** Dataset **
####
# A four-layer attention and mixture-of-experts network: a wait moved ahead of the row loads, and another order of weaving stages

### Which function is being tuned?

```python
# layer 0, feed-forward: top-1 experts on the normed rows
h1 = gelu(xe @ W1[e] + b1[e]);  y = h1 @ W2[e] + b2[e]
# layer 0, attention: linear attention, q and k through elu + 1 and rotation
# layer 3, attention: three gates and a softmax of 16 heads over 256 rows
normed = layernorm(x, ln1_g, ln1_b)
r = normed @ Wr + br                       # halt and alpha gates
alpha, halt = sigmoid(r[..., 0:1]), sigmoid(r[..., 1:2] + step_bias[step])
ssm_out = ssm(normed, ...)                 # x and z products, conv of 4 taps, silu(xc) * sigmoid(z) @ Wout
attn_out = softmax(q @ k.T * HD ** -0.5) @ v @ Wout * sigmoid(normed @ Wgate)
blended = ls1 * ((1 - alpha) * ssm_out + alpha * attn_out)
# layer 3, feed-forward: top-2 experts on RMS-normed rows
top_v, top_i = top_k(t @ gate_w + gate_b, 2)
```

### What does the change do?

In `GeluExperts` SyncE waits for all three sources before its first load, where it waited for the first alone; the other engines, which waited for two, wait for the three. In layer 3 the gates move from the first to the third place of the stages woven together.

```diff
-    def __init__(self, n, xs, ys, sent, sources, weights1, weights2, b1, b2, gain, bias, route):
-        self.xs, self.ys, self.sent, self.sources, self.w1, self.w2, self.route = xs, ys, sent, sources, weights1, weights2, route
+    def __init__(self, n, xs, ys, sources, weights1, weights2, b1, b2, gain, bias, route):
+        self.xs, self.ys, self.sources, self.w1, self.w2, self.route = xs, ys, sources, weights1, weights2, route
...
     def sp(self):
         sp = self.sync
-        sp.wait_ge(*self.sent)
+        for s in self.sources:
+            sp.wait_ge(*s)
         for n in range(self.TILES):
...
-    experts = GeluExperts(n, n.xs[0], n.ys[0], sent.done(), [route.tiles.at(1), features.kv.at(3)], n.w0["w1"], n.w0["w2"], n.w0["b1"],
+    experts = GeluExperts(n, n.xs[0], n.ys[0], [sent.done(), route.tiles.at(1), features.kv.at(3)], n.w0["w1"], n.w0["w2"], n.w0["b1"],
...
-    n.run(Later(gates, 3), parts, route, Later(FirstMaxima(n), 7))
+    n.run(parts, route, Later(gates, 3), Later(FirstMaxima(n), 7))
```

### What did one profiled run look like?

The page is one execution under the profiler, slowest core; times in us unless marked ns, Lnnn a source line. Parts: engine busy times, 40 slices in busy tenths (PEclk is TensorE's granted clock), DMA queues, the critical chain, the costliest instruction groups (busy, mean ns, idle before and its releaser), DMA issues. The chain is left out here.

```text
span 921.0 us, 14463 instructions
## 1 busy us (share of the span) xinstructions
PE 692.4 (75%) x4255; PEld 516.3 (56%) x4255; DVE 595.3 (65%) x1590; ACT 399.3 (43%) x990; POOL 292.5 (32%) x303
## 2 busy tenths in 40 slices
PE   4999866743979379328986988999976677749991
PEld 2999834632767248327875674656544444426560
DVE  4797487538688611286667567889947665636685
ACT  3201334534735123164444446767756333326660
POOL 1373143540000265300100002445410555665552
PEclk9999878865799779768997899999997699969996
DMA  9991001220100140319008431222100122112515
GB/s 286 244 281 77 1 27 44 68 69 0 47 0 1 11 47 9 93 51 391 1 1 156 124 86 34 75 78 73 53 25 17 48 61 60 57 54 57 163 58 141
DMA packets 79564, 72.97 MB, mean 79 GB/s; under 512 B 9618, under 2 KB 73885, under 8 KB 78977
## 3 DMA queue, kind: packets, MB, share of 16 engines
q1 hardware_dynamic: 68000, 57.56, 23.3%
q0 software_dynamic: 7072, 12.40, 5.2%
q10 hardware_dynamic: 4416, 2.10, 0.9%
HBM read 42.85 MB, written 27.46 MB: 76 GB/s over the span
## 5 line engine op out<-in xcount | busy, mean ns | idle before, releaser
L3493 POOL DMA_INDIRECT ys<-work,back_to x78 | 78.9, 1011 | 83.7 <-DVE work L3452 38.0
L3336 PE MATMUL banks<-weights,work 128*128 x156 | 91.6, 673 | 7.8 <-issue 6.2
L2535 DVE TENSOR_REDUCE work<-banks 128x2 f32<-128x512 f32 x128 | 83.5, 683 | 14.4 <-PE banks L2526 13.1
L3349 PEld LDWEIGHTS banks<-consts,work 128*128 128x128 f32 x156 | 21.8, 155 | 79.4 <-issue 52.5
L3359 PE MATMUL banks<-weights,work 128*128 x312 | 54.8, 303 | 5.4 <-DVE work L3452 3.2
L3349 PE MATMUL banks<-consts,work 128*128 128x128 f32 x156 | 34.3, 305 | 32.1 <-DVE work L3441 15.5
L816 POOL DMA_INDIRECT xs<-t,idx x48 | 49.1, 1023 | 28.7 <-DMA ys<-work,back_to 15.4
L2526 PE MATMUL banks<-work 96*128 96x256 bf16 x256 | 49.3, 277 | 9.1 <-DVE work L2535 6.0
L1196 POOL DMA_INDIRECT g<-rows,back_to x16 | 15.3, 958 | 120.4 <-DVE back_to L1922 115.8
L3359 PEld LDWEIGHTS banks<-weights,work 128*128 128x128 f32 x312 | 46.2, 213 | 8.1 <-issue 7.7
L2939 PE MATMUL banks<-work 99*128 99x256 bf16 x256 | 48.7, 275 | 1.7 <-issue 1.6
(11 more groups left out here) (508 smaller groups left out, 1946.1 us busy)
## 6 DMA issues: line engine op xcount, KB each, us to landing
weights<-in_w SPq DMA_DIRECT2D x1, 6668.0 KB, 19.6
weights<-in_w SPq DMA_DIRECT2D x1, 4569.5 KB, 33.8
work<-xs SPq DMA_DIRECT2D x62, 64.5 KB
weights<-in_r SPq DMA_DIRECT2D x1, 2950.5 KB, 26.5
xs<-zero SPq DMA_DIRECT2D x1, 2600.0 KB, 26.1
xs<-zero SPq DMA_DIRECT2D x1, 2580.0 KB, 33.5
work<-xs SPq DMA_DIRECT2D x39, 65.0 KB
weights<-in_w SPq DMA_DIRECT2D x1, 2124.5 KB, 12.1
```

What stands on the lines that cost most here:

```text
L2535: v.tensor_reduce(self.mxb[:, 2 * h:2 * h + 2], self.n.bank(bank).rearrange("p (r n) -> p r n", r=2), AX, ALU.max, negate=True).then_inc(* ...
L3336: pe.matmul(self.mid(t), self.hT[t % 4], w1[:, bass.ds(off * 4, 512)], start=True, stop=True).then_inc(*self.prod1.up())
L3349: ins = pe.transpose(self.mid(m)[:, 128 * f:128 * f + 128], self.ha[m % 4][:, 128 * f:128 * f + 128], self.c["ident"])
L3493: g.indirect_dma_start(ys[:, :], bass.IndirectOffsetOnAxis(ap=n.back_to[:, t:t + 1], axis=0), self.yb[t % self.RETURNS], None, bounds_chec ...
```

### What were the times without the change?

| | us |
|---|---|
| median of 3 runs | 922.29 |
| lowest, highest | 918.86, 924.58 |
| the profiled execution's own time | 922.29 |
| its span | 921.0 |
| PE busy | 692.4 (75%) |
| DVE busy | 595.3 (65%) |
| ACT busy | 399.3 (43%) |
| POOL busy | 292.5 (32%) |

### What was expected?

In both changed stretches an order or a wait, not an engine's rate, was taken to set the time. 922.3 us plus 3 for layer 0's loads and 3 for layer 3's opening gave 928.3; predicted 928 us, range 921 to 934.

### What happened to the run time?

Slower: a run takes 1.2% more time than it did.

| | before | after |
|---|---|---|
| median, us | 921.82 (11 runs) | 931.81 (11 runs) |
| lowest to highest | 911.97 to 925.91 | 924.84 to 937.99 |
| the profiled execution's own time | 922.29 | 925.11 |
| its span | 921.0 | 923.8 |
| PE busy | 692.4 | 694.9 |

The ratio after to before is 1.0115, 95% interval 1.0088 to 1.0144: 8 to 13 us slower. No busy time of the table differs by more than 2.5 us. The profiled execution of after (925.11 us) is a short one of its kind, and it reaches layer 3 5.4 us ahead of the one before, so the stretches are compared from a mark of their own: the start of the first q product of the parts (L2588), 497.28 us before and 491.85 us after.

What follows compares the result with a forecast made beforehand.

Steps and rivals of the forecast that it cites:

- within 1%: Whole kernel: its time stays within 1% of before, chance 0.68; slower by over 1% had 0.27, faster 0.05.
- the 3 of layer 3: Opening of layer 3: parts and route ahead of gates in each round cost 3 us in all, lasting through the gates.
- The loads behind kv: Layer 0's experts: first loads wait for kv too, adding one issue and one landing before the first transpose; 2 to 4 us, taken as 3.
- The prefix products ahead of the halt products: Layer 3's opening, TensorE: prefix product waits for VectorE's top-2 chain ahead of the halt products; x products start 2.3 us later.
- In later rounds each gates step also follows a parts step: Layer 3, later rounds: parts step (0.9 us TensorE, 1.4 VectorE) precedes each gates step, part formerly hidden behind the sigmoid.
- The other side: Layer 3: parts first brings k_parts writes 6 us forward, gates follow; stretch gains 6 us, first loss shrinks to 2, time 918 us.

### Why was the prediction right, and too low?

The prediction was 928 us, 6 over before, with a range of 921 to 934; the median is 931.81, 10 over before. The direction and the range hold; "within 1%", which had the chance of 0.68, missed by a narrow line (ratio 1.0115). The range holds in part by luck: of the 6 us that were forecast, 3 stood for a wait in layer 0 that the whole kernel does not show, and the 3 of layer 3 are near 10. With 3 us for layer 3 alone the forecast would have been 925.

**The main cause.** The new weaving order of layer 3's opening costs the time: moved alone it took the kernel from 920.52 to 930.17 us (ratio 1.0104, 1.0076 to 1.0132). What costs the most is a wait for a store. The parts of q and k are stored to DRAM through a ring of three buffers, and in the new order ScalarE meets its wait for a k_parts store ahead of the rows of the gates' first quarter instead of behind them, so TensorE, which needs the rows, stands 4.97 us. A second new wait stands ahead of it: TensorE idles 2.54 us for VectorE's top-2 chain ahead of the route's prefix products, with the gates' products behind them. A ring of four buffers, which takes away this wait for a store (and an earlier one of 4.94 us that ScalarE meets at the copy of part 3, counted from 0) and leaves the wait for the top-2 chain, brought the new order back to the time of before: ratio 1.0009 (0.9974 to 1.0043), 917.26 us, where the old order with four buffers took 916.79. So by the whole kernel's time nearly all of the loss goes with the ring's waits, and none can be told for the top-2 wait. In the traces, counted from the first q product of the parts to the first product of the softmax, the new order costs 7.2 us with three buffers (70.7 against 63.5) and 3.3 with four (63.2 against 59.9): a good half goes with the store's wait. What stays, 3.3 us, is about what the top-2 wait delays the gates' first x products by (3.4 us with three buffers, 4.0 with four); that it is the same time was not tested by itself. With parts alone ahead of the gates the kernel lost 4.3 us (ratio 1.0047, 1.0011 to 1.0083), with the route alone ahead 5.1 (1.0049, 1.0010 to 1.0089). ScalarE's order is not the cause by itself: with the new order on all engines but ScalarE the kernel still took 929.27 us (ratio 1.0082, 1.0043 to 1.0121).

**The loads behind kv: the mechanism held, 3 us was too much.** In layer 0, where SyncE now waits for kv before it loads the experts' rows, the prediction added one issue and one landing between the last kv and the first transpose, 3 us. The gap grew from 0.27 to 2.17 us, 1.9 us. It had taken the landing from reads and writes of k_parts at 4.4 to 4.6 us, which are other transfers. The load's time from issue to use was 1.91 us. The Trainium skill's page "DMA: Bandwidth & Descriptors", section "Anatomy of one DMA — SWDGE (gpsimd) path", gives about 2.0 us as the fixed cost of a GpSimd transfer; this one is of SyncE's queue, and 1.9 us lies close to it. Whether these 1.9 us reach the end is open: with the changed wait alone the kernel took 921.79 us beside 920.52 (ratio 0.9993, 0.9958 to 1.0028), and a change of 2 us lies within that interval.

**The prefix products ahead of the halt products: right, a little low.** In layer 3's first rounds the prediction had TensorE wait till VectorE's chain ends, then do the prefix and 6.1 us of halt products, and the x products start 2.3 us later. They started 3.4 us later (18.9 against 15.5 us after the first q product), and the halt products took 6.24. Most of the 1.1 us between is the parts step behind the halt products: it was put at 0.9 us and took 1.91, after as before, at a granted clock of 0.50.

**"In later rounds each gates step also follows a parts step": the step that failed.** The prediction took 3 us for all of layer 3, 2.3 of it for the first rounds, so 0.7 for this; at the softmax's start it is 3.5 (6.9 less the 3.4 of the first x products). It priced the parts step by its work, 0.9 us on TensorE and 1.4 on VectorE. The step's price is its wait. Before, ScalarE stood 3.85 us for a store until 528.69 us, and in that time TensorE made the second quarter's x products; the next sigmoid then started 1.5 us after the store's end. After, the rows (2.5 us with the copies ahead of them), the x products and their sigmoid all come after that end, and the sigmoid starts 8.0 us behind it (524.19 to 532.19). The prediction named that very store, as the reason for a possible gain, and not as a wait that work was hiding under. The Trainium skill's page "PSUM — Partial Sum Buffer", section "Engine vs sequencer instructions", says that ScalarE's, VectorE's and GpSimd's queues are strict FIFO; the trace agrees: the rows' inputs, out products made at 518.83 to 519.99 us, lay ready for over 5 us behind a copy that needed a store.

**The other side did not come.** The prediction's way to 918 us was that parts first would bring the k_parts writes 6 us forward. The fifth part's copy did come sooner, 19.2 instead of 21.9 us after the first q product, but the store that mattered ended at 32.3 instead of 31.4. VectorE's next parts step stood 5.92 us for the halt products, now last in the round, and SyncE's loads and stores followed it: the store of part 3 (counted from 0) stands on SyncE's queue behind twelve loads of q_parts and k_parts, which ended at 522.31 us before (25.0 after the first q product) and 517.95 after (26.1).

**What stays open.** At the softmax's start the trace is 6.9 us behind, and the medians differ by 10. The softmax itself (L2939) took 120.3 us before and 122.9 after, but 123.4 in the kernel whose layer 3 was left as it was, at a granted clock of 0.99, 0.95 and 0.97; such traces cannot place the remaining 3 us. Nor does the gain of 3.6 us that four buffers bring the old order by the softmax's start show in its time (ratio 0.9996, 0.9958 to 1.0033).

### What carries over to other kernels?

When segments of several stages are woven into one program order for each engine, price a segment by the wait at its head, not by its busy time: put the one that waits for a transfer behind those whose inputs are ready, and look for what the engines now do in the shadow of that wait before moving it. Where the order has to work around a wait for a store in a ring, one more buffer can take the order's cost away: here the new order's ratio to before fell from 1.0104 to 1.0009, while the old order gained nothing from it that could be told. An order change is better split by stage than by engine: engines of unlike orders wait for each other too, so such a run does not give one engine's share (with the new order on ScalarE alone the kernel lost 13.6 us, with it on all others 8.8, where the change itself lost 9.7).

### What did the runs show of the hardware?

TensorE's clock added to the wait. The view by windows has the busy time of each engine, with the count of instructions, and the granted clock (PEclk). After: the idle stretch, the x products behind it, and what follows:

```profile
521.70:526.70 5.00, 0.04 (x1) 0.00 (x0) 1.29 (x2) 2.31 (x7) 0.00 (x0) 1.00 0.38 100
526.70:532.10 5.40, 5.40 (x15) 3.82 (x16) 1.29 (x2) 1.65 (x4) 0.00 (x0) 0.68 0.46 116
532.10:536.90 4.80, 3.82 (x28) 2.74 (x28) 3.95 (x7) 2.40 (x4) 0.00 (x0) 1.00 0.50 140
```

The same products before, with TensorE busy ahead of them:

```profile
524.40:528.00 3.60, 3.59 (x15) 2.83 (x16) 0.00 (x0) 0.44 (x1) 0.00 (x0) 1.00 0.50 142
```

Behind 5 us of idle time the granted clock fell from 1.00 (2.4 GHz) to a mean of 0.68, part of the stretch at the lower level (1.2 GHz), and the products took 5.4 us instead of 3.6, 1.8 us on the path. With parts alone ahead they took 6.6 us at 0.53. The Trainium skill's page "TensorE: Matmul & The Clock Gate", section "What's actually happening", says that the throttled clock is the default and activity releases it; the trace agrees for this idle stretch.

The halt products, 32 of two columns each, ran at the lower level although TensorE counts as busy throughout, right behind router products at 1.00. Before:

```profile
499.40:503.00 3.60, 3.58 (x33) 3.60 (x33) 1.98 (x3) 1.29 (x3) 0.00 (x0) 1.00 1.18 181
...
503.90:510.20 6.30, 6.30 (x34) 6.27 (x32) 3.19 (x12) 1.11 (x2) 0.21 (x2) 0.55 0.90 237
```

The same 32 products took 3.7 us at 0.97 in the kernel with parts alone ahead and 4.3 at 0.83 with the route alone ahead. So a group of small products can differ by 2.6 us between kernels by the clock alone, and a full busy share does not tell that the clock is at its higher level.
####
** Exercise directions **
State the number of lines above that hold the string "transpose", with nothing added.

** Task response **
3